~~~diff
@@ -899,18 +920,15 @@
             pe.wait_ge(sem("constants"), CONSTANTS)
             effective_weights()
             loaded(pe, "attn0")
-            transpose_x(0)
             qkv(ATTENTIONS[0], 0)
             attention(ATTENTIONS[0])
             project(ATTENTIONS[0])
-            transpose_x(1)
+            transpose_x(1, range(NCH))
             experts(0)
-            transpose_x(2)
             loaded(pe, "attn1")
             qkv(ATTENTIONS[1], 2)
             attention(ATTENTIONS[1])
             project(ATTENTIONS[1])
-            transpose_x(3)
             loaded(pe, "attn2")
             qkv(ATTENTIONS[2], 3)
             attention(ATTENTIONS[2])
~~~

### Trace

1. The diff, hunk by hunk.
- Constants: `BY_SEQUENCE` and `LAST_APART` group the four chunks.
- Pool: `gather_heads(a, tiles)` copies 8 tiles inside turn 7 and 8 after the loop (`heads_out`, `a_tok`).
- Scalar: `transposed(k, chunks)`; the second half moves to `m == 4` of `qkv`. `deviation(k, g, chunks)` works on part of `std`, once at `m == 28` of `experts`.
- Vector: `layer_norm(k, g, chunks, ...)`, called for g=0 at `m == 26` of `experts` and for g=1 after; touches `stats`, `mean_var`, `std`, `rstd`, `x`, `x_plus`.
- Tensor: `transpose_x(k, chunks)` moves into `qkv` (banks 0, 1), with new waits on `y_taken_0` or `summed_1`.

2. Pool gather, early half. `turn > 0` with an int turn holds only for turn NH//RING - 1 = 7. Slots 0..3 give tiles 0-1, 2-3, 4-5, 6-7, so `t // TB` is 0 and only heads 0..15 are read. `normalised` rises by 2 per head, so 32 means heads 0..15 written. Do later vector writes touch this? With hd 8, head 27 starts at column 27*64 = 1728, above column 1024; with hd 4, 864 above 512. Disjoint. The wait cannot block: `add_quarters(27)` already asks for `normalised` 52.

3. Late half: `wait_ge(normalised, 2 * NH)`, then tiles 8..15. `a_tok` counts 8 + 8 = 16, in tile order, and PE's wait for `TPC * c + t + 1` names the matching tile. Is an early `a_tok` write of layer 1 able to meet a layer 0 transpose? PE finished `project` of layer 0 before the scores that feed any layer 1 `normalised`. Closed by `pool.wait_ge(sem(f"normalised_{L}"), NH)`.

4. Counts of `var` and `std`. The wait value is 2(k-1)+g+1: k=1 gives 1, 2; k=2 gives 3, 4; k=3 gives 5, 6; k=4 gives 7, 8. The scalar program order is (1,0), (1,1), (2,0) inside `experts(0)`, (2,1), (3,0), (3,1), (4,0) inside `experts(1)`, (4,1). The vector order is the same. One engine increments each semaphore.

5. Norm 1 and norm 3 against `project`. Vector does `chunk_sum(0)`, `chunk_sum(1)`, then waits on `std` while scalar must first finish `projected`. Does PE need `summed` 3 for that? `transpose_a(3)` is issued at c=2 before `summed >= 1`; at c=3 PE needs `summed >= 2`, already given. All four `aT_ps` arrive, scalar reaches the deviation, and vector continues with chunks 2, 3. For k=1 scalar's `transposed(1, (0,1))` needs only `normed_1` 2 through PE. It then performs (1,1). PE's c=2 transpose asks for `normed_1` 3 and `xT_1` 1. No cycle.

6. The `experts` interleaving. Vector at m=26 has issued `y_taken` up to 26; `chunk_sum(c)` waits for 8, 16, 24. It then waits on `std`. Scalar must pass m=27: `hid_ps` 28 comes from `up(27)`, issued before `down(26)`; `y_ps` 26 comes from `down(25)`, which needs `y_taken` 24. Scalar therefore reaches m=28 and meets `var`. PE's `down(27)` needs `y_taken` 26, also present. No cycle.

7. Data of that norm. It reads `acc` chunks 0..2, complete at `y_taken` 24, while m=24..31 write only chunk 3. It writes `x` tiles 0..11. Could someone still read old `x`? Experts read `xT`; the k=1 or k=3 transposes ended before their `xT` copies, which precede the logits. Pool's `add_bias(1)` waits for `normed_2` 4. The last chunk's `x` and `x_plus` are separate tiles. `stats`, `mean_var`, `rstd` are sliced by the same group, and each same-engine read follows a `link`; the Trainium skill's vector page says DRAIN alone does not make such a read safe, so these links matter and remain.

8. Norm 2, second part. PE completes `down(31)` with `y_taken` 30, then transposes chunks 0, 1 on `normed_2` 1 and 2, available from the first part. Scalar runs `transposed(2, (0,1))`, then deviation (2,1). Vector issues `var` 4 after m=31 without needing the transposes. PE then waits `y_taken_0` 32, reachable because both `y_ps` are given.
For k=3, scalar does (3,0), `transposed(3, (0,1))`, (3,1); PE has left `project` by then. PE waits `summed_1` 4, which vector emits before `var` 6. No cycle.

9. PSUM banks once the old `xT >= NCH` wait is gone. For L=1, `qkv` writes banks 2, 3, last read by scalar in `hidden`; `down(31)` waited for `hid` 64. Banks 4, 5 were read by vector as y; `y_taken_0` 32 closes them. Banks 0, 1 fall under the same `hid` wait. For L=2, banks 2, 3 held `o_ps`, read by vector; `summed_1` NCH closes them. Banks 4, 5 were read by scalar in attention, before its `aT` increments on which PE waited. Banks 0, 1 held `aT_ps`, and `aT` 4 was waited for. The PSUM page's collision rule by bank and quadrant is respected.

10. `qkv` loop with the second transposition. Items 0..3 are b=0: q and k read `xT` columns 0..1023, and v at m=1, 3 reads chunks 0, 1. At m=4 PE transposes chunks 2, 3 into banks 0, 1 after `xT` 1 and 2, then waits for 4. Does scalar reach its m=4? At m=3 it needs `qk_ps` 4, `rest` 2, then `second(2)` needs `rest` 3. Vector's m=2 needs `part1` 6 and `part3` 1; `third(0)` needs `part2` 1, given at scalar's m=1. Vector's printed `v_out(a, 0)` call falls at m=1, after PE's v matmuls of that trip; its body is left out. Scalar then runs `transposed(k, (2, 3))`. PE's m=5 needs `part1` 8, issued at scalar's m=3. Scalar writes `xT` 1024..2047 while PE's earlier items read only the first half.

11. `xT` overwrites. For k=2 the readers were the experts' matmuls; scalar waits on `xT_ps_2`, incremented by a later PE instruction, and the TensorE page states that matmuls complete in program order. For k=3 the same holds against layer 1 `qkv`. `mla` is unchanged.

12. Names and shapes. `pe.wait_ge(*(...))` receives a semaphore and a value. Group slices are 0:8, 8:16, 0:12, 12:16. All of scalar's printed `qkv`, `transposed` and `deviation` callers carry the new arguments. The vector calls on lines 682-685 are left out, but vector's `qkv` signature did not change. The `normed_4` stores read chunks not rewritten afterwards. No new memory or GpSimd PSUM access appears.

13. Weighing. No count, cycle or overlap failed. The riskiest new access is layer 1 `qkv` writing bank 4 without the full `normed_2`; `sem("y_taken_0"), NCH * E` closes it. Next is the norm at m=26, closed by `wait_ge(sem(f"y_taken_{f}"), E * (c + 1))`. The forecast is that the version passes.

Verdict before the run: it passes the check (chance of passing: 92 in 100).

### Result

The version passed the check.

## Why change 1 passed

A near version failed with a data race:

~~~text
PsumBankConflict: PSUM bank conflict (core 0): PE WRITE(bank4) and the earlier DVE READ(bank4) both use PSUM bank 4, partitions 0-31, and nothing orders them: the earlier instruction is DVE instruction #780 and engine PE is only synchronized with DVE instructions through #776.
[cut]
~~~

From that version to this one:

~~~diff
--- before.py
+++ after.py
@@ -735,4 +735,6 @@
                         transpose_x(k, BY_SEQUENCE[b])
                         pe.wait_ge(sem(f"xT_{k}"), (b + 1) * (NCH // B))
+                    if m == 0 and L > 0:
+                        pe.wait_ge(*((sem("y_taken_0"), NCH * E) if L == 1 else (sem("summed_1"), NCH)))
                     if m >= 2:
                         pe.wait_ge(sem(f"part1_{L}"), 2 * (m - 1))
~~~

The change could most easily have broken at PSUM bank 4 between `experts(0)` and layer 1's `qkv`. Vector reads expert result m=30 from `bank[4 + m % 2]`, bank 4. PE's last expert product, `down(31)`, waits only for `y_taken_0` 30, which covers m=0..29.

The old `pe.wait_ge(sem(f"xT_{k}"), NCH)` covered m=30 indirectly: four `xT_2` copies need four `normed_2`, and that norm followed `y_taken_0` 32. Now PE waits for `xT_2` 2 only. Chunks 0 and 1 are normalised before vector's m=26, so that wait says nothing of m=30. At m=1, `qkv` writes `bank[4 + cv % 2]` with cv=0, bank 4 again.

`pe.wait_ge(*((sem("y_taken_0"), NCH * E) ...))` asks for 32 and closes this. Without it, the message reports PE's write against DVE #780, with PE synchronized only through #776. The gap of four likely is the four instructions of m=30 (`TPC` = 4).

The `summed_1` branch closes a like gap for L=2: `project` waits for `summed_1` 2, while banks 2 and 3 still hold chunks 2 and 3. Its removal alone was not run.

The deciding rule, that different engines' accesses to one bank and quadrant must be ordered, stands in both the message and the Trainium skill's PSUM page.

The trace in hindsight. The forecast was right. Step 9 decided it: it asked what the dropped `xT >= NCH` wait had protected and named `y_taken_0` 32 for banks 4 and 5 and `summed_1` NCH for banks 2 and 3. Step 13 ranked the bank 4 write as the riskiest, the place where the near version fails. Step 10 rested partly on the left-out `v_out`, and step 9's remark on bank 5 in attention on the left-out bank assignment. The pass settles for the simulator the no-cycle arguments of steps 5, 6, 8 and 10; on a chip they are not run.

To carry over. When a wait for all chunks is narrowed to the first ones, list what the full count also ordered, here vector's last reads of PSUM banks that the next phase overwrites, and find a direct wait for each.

● ● ● ● ● ● ●

YOUR OBJECTIVE: Reproduce exactly the lines from the beginning of the entries above up to and including the line that contains "2. Pool gather, early".

TASK RESPONSE:
~~~diff
@@ -899,18 +920,15 @@
             pe.wait_ge(sem("constants"), CONSTANTS)
             effective_weights()
             loaded(pe, "attn0")
-            transpose_x(0)
             qkv(ATTENTIONS[0], 0)
             attention(ATTENTIONS[0])
             project(ATTENTIONS[0])
-            transpose_x(1)
+            transpose_x(1, range(NCH))
             experts(0)
-            transpose_x(2)
             loaded(pe, "attn1")
             qkv(ATTENTIONS[1], 2)
             attention(ATTENTIONS[1])
             project(ATTENTIONS[1])
-            transpose_x(3)
             loaded(pe, "attn2")
             qkv(ATTENTIONS[2], 3)
             attention(ATTENTIONS[2])
~~~

### Trace

1. The diff, hunk by hunk.
- Constants: `BY_SEQUENCE` and `LAST_APART` group the four chunks.
- Pool: `gather_heads(a, tiles)` copies 8 tiles inside turn 7 and 8 after the loop (`heads_out`, `a_tok`).
- Scalar: `transposed(k, chunks)`; the second half moves to `m == 4` of `qkv`. `deviation(k, g, chunks)` works on part of `std`, once at `m == 28` of `experts`.
- Vector: `layer_norm(k, g, chunks, ...)`, called for g=0 at `m == 26` of `experts` and for g=1 after; touches `stats`, `mean_var`, `std`, `rstd`, `x`, `x_plus`.
- Tensor: `transpose_x(k, chunks)` moves into `qkv` (banks 0, 1), with new waits on `y_taken_0` or `summed_1`.

2. Pool gather, early half. `turn > 0` with an int turn holds only for turn NH//RING - 1 = 7. Slots 0..3 give tiles 0-1, 2-3, 4-5, 6-7, so `t // TB` is 0 and only heads 0..15 are read. `normalised` rises by 2 per head, so 32 means heads 0..15 written. Do later vector writes touch this? With hd 8, head 27 starts at column 27*64 = 1728, above column 1024; with hd 4, 864 above 512. Disjoint. The wait cannot block: `add_quarters(27)` already asks for `normalised` 52.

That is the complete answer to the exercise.